DNA profiling has proven to be a powerful tool for human identification in forensic and other contexts. Different people, identical twins excepted, have different genetic constitutions and it is hoped that an examination of a small portion of these constitutions will allow for identification or differentiation. Current forensic DNA profiling techniques examine between 10 and 20 regions of the genome, representing of the order of 10³ of the 10⁹ nucleotides in the complete genome. Nevertheless, the probability that a randomly chosen person has a particular forensic profile can easily reach the small value of 10⁻¹⁰. Even when the forensic scientist is careful to present probabilities in the preferred format such as “the probability of a person having this profile given that we know the perpetrator has the profile,” the numbers remain small and the evidence that a defendant also has that profile can be compelling.

Given the widespread belief that specific forensic profiles are rare, there has been some concern expressed at the finding of matching or nearly matching profiles in databases of less than 100,000. Such findings were predicted by Weir (2004), unaware that they had already been reported [Troyer, Gilroy and Koeneman (2001)] for the case of two profiles matching at nine of 13 loci. At the simplest level, the apparent discrepancy is merely an application of the birthday problem. If all DNA profiles have the same probability P, and if profiles are independent, then the probability of at least two instances of any profile in a set of n profiles is approximately 1 − exp(−n²P/2). This probability can be large even for small P and it can be 50% when n is of the order of $1/\sqrt{P}$. The widespread practice of collecting profiles from people suspected of, arrested for, or convicted of crimes has already led to the establishment of large databases: the National DNA Database (NDNAD) in the United Kingdom had over three million profiles in February 2006 and the Combined DNA Index System (CODIS) in the United States had over four million profiles in February 2007. These and other national databases are growing.

This note has looked a little more closely at the probability of finding matching profiles in a database. The first observation was that DNA profiles are genetic entities with evolutionary histories that impose dependencies among profiles. The formulation of dependencies was made for single loci, but there is empirical evidence [Weir (2004), Figure 1] that sufficiently large “correction” for dependencies within loci will also accommodate between-locus dependencies. This means taking sufficiently large values of the parameter θ.

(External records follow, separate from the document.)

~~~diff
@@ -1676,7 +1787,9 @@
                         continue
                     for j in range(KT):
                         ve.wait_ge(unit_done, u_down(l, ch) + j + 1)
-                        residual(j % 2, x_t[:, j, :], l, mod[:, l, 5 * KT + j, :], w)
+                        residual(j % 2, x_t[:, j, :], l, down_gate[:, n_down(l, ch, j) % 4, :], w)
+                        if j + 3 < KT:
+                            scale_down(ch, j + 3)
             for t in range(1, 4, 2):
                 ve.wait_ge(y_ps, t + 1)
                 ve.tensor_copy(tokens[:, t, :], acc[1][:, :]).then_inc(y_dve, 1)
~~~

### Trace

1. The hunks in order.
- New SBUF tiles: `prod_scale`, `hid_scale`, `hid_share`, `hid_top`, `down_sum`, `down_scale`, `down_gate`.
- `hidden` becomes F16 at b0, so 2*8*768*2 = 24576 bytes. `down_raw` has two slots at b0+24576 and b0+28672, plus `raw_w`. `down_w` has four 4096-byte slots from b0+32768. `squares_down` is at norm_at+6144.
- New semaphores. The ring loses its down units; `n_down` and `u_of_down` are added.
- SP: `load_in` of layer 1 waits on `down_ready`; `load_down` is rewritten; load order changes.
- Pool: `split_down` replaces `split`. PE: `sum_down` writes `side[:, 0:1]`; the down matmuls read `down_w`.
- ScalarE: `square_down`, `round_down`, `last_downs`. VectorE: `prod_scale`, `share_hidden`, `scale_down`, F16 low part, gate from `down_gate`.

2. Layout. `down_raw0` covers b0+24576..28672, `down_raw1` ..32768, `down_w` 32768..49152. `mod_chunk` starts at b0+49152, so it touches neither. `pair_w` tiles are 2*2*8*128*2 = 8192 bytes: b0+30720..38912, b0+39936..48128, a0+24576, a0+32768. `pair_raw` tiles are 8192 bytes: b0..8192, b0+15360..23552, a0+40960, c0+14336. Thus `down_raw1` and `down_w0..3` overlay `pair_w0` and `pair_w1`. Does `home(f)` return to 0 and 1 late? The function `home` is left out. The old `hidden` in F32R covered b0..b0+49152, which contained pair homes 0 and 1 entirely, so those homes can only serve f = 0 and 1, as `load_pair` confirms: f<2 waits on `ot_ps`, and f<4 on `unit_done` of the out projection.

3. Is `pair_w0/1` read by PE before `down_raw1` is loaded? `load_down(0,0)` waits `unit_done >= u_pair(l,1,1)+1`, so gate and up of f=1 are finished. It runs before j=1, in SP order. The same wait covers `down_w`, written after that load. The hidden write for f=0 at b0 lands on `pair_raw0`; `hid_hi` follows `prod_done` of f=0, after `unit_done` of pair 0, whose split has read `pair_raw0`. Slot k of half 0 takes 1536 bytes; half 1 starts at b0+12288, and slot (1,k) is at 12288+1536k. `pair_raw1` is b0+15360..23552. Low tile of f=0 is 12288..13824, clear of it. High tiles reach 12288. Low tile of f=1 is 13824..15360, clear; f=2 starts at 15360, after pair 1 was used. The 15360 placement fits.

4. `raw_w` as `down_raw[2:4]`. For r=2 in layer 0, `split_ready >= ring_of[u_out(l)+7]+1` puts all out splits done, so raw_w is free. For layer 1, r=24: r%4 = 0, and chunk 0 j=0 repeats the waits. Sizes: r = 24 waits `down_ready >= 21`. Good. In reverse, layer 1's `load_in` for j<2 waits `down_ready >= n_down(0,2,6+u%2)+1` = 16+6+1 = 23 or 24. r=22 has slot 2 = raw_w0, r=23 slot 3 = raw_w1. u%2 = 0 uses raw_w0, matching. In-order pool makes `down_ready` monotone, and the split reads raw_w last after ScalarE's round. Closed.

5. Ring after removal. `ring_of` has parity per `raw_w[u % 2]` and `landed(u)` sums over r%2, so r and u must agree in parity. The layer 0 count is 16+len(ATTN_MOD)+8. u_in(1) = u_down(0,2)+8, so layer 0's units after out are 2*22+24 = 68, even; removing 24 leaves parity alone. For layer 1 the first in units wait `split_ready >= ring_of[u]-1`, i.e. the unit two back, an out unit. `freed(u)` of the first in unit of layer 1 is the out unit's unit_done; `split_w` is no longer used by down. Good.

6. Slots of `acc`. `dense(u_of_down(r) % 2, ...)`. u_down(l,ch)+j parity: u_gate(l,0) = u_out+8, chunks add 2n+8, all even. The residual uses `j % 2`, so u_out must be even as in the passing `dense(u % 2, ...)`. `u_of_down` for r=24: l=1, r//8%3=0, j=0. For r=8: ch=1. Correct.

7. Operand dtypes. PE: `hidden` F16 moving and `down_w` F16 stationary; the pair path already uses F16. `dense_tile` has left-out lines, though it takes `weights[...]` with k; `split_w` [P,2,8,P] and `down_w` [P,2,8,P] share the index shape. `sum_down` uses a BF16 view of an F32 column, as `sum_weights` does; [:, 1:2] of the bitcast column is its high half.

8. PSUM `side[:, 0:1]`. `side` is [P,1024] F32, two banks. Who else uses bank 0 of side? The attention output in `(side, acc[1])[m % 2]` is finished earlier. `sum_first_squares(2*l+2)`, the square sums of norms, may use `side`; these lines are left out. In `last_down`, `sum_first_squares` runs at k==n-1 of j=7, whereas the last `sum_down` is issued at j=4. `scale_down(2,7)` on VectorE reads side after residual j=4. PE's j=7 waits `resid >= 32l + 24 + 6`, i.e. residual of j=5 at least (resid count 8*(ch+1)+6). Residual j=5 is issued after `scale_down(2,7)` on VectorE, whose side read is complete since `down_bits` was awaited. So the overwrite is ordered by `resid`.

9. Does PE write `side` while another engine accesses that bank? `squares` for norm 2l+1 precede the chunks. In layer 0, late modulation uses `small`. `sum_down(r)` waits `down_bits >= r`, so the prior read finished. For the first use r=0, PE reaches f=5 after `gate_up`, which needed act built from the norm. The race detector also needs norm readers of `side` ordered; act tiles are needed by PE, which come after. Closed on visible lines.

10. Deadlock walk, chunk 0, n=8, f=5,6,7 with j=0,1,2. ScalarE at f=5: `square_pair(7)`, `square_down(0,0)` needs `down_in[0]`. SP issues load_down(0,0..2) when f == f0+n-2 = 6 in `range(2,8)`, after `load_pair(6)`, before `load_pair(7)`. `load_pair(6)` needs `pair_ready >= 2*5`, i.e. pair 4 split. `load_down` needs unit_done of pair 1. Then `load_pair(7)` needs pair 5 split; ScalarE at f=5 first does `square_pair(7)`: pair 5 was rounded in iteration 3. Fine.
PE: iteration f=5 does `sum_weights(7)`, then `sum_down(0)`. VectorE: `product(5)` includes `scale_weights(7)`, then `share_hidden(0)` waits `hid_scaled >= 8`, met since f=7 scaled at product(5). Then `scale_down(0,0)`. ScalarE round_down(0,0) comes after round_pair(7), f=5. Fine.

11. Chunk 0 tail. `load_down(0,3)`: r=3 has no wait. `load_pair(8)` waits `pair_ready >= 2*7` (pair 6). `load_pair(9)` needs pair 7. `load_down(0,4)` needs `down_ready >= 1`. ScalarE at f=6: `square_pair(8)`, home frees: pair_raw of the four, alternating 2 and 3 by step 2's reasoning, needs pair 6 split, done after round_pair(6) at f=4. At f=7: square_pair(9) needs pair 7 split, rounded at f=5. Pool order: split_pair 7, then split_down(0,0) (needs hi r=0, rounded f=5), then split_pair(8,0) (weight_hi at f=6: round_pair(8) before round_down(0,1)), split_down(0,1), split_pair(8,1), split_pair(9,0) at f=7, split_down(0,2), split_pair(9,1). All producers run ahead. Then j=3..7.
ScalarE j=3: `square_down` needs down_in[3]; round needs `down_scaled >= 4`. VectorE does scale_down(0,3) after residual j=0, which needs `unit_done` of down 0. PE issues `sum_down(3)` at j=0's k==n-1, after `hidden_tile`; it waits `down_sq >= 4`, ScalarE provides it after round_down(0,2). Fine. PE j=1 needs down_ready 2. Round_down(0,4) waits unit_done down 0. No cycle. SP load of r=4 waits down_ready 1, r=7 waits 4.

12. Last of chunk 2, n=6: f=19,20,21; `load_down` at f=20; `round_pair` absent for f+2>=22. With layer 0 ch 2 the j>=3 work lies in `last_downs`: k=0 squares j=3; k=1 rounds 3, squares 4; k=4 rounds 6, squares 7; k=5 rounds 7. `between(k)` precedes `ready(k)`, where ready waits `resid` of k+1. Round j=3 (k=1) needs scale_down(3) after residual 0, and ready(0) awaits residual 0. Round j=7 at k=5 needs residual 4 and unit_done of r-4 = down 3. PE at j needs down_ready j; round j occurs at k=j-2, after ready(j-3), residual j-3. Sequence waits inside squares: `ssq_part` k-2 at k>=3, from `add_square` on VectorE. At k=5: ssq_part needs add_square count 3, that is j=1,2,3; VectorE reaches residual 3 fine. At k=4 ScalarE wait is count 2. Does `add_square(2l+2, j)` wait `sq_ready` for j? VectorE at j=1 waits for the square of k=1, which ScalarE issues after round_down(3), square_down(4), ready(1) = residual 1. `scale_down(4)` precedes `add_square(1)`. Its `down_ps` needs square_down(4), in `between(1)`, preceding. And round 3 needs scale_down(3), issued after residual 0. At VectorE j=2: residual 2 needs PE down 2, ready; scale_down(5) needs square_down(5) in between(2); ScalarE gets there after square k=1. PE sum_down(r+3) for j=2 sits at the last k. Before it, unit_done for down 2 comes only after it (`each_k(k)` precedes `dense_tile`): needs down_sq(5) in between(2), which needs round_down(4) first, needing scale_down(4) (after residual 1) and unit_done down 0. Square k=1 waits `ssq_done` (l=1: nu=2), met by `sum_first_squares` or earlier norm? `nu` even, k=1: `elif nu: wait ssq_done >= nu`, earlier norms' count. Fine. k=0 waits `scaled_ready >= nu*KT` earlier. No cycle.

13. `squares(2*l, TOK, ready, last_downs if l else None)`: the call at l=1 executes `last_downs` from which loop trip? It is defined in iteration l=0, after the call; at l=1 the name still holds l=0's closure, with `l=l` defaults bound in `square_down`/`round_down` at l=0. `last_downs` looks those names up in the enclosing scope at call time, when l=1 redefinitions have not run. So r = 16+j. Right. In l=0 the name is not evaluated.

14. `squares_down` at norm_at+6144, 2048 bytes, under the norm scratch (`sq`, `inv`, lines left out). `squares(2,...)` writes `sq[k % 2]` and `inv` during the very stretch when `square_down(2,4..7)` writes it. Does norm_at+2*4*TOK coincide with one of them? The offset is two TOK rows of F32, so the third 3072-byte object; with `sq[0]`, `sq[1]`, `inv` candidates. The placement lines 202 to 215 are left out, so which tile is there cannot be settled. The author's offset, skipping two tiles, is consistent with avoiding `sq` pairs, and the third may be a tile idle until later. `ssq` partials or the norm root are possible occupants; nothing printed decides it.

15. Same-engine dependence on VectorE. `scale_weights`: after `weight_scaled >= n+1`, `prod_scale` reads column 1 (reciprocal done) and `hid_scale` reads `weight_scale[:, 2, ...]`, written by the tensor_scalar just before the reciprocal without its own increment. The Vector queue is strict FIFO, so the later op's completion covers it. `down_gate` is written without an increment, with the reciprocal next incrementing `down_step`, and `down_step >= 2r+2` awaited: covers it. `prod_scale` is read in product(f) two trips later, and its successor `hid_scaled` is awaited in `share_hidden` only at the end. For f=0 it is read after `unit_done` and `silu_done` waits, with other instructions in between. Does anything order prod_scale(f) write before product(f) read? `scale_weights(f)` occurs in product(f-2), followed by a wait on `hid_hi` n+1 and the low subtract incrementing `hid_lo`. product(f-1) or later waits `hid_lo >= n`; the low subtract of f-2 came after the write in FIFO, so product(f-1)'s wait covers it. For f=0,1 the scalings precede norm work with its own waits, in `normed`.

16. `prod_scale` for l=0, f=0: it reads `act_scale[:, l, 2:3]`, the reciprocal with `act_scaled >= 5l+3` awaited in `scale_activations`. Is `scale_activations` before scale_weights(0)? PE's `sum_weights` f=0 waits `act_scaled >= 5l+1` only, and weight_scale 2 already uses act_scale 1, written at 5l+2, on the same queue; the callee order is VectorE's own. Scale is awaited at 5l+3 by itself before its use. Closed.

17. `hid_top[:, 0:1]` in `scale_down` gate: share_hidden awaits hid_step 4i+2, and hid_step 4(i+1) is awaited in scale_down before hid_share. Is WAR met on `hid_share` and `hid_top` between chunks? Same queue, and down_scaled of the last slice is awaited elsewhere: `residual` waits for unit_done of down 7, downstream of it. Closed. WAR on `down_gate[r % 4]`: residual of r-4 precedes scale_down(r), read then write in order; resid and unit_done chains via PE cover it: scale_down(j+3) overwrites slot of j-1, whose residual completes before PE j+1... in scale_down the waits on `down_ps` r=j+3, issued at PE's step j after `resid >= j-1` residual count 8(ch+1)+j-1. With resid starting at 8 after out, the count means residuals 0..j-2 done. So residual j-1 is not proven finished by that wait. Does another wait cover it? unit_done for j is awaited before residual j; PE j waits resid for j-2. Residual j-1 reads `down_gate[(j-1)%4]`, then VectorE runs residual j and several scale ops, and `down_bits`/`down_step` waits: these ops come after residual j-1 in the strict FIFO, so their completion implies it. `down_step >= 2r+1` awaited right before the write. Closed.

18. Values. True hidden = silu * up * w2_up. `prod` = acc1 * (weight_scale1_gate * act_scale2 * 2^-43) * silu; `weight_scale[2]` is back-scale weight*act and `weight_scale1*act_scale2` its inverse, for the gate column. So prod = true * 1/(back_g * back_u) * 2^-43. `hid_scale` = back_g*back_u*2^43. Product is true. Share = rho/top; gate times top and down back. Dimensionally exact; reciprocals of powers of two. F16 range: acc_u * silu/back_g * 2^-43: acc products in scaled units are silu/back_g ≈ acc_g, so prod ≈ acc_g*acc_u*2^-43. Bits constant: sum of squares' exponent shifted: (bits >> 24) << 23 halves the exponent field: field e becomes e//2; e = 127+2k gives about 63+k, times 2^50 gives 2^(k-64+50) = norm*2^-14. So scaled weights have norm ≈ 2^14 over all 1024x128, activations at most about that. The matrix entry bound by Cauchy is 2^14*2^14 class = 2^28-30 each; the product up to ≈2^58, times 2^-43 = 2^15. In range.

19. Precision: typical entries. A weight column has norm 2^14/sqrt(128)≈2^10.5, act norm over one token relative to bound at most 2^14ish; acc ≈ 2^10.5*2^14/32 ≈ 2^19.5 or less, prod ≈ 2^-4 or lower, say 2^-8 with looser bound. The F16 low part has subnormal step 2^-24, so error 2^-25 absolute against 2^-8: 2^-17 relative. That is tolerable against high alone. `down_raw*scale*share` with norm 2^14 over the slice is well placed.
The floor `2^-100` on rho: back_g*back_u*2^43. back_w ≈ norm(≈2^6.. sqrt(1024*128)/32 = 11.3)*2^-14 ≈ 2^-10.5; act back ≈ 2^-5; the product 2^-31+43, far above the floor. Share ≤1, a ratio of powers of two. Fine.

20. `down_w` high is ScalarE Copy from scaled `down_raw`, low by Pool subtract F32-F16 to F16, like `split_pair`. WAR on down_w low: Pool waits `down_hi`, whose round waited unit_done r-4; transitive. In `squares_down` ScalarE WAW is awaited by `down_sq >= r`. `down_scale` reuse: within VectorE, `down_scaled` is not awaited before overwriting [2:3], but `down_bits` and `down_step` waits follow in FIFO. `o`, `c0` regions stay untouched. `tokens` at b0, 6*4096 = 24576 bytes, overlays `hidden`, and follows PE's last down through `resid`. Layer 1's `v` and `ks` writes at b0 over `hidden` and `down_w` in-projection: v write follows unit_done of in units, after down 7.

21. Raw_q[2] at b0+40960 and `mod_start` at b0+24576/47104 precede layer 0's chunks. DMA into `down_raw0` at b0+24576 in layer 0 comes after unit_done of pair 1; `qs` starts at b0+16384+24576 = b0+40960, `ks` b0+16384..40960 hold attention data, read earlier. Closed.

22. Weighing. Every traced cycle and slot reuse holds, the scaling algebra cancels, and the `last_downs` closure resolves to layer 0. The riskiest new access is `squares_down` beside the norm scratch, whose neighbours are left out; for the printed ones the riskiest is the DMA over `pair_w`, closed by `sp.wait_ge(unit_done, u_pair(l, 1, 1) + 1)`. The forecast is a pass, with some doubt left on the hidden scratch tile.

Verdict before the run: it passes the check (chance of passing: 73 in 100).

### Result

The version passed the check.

Incorporation of “θ-corrections” for the case of unrelated individuals refers to the dependencies generated by the evolutionary process. These would not be detected from observations taken solely within a population, but they are necessary to enable predictions to be made. Predictions need to take variation among populations into account. Additional dependencies due to nonrandom mating, leading to within-population inbreeding, were considered by Ayres and Overall (1999).